En el rellano olía a cocido madrileño y a cable viejo. Ese aroma familiar de la tarde se colaba por las rendijas de las puertas, posándose en los hombros como un recuerdo que se resiste a marcharse. El mismo olor que había cuando Margarita Alonso aún era joven, cuando la casa retumbaba con niños, cacerolas y una vida humilde pero bulliciosa. El aroma de su pasado. De su tiempo. De esa cotidianidad perdida a la que ya no podría volver.
Estaba frente a los buzones, apretando la llave con tal fuerza que parecía abrir algo más que su piso. Sobre su puerta, una bombilla siguía encendida, parpadeando, proyectando una luz azulada en el techo desconchado. Tras esa puerta solo la esperaban paredes, el crujido de un mantel antiguo y su propia respiración, demasiado audible en el silencio.
Antes, la recibía Pedro. Refunfuñaba porque se demoraba, porque la sopa se enfriaba. Pero sus ojos brillaban. Le colgaba el abrigo, ponía la tetera, le tomaba la mano como si cada vez celebrara su regreso. Incluso cuando las piernas apenas le respondían, se levantaba. Porque sabía que recibir al otro es lo esencial.
Tras el funeral, Margarita volvió al mismo piso. Todo seguía en su sitio: fotos enmarcadas, el sillón junto a la ventana, su taza, su delantal. Pero eran solo réplicas. La realidad cálida se había apagado, como si alguien hubiera desenchufado la vida. Solo quedaban formas vacías.
La casa empezó a sentirse enorme. Las paredes parecían retroceder, dejándola sola en ese aire frío que se expandía. Hasta el grifo goteaba más fuerte, más inquietante. Cada noche, al llegar, contenía la respiración… por si acaso volvía a oír: «¿Dónde te metes, Margarita?».
Hoy era especial: cumplía ochenta y cinco. Una edad en la que no esperas sorpresas, pero aún anhelas algo. Una llamada. Una postal. Cualquier señal de vida. Pero el teléfono callaba. Sus amigas se habían ido. La vecina, doña Carmen, se mudó con su hija a Toledo. Su propia hija estaba en México. Hablaban poco, por videollamadas fugaces entre reuniones y clases de los nietos. Y el nieto solo envió un sticker: «Felicidades, abuela», antes de desaparecer en la pantalla.
Abrió la puerta. Pasó junto al espejo sin mirar. En la cocina, todo igual: la taza, la radio, las pastillas, el alféizar vacío donde antes hubo geranios. Encendió la radio. Sonó un bolero antiguo, el mismo que sonaba cuando Pedro le propuso matrimonio en mitad de la verbena. Entonces rió entre lágrimas. Ahora también, pero sola. La garganta se le cerró, no de pena, sino de impotencia.
—Mientras la luz no se apague, sigo aquí —dijo en voz alta, sirviéndose té. Como si Pedro la oyera. Con esa determinación que solo dan los años.
En ese instante, la bombilla sobre la mesa parpadeó. Una vez. Otra. Y se apagó. La cocina quedó a oscuras, en un silencio espeso como aquella noche de su infancia cuando su padre no volvió de la mina y ella se escondía bajo las sábanas, creyendo que así el miedo no la encontraría.
Se acercó a la lámpara. Tocó la pantalla. Caliente, pero muerta. Sin dudar, abrió el cajón. Ahí seguía, en el rincón, la bombilla de repuesto. Pedro siempre decía: «La luz es como el aliento. Mientras haya, seguimos». Sonrió. Subió al taburete, la cambió con manos temblorosas. Un clic, y la luz iluminó de nuevo la cocina. Cálida. Como un roce en el hombro.
Bebió un sorbo.
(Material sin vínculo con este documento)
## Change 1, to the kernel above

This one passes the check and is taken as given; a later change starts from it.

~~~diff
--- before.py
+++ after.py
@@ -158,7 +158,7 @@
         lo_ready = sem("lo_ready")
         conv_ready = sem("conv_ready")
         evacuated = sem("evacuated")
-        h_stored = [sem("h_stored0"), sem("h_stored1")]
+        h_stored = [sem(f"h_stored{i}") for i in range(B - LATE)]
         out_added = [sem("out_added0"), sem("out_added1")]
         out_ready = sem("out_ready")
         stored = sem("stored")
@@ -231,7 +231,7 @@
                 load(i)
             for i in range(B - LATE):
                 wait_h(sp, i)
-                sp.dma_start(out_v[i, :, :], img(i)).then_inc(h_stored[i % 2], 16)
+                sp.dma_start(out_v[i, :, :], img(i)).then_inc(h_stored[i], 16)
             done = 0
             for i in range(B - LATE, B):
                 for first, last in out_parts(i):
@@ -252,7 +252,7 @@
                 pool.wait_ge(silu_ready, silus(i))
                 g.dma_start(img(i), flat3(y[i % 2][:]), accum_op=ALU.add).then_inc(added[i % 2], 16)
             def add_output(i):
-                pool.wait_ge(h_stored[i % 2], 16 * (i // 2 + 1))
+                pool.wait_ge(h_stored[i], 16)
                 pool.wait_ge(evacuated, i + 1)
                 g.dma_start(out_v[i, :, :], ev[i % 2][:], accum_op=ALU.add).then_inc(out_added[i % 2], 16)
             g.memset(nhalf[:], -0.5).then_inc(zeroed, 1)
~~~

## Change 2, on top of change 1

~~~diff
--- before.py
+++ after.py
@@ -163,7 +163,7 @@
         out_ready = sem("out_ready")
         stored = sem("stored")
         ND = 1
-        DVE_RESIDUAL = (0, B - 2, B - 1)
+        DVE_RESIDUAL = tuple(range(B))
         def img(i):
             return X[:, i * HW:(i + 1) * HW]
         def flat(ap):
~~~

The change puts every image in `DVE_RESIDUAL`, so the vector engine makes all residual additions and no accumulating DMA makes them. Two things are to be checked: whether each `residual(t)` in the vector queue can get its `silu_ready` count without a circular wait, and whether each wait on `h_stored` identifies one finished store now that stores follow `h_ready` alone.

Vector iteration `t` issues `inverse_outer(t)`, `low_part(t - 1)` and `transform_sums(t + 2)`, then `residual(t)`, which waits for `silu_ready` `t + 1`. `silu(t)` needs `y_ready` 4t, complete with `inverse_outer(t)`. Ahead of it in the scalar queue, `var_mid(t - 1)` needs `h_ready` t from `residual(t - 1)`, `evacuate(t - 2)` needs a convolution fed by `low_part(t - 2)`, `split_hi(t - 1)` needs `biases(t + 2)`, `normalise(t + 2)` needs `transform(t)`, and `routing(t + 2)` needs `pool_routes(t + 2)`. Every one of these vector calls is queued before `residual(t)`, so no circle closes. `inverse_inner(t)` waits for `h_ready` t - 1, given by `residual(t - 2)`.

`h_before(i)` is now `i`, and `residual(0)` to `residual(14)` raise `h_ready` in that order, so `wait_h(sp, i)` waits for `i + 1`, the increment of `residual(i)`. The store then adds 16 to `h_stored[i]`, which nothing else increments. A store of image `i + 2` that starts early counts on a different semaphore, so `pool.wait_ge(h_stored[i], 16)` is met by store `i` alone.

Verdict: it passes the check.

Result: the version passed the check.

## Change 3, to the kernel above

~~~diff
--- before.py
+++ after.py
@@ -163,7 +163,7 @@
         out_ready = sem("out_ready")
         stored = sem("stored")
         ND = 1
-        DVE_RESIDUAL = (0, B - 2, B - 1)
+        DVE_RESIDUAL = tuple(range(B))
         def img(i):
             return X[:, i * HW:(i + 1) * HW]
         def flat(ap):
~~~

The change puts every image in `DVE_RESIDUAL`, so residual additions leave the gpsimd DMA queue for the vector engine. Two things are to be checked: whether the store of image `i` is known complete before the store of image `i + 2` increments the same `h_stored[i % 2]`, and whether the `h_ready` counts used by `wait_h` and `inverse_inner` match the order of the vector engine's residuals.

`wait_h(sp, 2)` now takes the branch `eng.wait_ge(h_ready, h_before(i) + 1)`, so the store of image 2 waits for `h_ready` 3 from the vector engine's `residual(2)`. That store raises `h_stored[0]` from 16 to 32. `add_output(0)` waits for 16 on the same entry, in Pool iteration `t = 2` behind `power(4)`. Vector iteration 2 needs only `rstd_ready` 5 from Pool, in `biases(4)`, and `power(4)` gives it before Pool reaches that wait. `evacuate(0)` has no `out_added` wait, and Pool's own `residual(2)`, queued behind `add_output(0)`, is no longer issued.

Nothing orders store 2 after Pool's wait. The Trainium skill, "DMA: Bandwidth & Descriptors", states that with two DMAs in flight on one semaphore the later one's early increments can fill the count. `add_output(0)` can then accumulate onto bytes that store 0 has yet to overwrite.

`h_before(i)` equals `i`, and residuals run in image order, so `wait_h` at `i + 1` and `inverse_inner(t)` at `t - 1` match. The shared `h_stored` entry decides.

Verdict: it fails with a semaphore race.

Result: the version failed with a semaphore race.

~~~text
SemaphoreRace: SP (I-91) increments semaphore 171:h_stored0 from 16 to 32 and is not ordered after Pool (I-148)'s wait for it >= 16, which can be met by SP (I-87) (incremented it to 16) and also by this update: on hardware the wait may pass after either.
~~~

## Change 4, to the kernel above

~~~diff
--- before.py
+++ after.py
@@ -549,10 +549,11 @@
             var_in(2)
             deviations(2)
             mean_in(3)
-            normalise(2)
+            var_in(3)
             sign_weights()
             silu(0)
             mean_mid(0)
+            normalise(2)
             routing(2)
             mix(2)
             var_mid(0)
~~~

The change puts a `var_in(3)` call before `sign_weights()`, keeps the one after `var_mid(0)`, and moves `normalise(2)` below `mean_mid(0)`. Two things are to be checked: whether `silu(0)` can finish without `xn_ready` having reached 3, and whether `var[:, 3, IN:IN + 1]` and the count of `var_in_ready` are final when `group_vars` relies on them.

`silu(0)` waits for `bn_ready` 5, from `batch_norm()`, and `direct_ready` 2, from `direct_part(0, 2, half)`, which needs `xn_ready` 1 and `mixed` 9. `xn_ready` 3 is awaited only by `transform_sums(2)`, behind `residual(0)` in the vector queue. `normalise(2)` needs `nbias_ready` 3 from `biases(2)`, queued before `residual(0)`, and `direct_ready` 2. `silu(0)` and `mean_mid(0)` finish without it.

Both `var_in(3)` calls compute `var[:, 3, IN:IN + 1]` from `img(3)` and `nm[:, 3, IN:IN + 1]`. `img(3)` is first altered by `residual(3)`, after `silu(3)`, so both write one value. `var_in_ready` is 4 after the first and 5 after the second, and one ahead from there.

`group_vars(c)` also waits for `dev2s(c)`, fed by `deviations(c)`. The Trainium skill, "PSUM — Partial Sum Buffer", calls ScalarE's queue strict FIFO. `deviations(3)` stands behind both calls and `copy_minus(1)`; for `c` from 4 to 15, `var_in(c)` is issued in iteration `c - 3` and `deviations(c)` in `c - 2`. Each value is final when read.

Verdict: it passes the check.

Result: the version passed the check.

Pensó: «Mientras pueda encenderla, no estoy sola».
Entonces sonó el timbre. El portero automático. Un pellizco en el pecho. ¿Quién a esta hora? Encendió la pantalla. Una joven de unos treinta, gorra de lana roja, mejillas sonrosadas por el frío.
—Buenas noches… Perdone. Soy Laura, del cuarto. Hoy es mi cumpleaños también y… pensé… quizá tomar un té juntas. Traje una tarta. Está torcida, pero es casera.
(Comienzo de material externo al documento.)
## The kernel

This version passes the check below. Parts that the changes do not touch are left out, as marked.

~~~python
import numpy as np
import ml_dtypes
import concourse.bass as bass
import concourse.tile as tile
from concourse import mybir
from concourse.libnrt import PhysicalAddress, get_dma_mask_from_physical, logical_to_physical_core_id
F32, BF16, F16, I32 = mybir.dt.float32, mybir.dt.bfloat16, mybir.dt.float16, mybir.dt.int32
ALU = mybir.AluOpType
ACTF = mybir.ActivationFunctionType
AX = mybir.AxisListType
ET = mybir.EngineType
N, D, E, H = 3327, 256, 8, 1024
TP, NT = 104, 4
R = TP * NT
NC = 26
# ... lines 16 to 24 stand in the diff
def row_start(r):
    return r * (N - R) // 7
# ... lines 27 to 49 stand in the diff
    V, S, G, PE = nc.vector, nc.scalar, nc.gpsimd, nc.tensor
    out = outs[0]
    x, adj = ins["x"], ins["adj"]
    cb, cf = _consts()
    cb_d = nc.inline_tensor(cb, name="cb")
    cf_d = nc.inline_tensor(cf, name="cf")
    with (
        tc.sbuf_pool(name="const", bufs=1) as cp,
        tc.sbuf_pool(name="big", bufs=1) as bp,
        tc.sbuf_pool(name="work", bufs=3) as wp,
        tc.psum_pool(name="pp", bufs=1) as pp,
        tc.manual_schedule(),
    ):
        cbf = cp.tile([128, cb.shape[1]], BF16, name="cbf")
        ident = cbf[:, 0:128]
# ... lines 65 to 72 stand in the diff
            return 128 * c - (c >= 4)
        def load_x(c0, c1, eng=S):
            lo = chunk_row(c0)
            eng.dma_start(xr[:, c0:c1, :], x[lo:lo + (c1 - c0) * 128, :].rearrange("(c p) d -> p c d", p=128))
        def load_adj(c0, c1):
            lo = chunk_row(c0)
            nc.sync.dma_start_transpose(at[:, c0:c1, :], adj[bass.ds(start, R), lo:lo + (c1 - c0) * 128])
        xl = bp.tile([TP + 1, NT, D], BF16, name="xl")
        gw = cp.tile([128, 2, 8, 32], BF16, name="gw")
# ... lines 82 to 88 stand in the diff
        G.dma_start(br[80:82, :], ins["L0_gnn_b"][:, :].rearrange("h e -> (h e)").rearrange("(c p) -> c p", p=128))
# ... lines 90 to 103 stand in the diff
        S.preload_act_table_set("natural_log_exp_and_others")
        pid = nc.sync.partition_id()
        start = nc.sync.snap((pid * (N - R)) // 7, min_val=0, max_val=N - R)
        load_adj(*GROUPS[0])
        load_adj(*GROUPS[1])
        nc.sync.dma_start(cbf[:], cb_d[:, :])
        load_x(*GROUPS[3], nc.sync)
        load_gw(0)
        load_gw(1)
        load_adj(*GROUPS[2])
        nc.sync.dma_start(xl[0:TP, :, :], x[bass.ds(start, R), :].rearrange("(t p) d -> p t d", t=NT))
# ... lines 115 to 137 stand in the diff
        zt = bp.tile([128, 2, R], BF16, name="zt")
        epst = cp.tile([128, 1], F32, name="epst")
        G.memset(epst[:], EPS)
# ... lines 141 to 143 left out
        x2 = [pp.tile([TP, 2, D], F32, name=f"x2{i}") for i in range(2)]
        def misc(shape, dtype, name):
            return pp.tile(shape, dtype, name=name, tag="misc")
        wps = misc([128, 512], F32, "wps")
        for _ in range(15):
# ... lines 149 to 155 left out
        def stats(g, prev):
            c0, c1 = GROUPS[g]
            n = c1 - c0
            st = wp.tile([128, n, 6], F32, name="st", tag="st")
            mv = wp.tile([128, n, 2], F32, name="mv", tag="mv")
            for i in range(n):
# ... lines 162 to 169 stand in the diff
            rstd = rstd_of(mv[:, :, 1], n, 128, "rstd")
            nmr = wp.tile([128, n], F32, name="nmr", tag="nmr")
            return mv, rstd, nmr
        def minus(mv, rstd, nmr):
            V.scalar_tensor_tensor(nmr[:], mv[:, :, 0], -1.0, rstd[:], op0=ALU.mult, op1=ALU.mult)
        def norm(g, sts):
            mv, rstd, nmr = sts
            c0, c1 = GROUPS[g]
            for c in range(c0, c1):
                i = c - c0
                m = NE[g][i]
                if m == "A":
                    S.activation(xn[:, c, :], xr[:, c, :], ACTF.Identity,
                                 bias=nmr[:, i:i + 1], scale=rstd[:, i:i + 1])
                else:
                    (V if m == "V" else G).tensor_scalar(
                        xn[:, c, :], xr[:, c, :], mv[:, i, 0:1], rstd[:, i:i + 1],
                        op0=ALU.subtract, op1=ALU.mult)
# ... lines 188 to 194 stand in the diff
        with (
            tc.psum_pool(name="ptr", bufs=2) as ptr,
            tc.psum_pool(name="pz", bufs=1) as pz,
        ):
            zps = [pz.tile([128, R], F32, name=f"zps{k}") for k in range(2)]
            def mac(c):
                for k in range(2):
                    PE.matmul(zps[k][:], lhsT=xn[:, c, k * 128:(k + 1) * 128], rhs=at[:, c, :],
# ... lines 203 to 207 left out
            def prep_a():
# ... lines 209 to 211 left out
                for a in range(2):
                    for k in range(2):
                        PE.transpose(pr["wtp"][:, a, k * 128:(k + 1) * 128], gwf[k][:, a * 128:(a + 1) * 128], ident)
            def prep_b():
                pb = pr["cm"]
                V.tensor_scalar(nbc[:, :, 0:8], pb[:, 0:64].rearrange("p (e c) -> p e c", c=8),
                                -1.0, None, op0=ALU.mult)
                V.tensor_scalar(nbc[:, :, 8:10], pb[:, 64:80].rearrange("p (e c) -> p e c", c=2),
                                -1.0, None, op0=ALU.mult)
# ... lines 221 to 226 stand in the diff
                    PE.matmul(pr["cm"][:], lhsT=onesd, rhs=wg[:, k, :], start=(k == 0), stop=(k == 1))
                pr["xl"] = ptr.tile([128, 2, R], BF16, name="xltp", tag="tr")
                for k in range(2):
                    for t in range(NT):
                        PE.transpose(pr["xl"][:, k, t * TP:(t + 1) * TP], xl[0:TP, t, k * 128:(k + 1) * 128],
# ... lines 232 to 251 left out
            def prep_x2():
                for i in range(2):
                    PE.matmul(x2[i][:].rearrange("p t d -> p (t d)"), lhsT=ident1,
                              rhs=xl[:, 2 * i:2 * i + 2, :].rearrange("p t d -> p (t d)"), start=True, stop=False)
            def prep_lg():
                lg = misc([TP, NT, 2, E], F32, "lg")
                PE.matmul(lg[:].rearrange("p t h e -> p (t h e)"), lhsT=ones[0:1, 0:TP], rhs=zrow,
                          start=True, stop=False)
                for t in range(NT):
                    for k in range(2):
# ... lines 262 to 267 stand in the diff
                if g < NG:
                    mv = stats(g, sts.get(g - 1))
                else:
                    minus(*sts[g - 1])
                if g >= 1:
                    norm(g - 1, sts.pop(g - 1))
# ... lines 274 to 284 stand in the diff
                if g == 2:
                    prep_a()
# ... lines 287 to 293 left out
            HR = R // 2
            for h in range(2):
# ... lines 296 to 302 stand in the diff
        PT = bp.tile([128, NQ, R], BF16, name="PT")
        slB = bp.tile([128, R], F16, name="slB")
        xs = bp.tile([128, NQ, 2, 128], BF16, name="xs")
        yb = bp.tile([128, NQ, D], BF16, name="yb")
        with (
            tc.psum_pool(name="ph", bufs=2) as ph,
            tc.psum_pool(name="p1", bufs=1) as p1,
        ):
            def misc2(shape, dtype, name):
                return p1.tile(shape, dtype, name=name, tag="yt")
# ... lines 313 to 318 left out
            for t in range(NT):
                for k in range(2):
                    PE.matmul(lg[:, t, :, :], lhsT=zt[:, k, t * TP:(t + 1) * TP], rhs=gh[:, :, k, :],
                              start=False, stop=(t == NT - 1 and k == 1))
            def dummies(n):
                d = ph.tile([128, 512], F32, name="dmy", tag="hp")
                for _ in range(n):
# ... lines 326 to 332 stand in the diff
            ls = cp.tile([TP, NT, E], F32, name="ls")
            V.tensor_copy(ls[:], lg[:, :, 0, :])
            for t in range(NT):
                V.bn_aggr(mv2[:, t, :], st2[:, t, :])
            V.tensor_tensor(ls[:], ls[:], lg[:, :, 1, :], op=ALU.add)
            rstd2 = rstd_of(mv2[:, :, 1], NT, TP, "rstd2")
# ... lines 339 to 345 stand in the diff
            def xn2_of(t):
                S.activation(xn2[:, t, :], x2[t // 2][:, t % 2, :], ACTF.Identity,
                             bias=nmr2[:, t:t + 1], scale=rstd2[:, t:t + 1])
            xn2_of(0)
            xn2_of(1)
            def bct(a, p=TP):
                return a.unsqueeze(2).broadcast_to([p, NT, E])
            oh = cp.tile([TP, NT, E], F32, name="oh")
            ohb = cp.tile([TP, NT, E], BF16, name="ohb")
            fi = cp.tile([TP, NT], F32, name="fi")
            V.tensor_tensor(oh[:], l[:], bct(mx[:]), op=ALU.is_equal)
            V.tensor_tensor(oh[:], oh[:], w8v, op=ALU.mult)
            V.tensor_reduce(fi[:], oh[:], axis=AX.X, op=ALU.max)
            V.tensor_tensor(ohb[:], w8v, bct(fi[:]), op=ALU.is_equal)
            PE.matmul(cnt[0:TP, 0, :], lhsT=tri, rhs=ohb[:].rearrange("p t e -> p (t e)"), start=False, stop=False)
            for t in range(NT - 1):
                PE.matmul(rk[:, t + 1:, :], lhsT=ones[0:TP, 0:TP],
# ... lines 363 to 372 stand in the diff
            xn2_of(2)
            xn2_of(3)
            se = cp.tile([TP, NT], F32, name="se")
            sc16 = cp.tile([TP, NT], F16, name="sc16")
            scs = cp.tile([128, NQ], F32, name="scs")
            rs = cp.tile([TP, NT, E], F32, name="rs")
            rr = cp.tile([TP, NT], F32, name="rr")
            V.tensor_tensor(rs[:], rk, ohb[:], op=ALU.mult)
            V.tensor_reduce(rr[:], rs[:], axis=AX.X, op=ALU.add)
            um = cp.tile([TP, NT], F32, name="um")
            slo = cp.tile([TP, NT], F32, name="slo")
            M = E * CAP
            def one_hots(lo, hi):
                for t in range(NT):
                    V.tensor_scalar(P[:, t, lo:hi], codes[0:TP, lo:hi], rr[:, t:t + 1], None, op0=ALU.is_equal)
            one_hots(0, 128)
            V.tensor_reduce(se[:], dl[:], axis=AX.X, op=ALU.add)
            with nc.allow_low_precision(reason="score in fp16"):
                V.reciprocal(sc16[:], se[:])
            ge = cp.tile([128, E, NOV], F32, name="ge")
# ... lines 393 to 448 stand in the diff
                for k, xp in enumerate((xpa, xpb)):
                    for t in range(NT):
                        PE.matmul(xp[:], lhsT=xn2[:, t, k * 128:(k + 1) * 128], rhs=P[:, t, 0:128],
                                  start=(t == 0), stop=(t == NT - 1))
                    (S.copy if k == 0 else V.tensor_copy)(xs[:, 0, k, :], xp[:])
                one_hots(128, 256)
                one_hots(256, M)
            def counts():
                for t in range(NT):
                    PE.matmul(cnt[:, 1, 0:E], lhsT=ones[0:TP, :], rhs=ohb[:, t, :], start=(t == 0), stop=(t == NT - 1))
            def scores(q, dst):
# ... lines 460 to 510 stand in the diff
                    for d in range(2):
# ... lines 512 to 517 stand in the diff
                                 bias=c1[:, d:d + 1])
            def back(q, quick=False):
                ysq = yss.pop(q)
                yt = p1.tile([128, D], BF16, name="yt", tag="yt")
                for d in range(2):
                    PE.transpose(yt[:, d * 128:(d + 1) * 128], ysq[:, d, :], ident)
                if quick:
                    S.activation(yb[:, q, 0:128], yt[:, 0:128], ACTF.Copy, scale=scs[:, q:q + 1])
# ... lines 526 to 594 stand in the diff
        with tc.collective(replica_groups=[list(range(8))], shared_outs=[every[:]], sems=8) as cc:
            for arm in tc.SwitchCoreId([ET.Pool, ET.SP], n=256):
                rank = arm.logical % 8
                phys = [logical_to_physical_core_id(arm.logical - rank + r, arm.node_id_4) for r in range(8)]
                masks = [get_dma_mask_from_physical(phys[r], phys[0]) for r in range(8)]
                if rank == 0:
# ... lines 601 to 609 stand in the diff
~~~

Margarita observó su rostro. Algo se desanudó en su pecho. Pulsó el botón. El pestillo cedió. Su corazón latió más rápido, no de miedo, sino de esa certeza: algo aún podía suceder.
La bombilla del recibidor parpadeó otra vez. Distinto. Como una señal. Como si Pedro le guiñara un ojo desde algún lugar: «Vive, Margarita. Vive mientras puedas». Y ella sonrió.
Porque mientras haya luz, siempre llega alguien. Y la vida, aunque sea en voces nuevas, sigue su camino.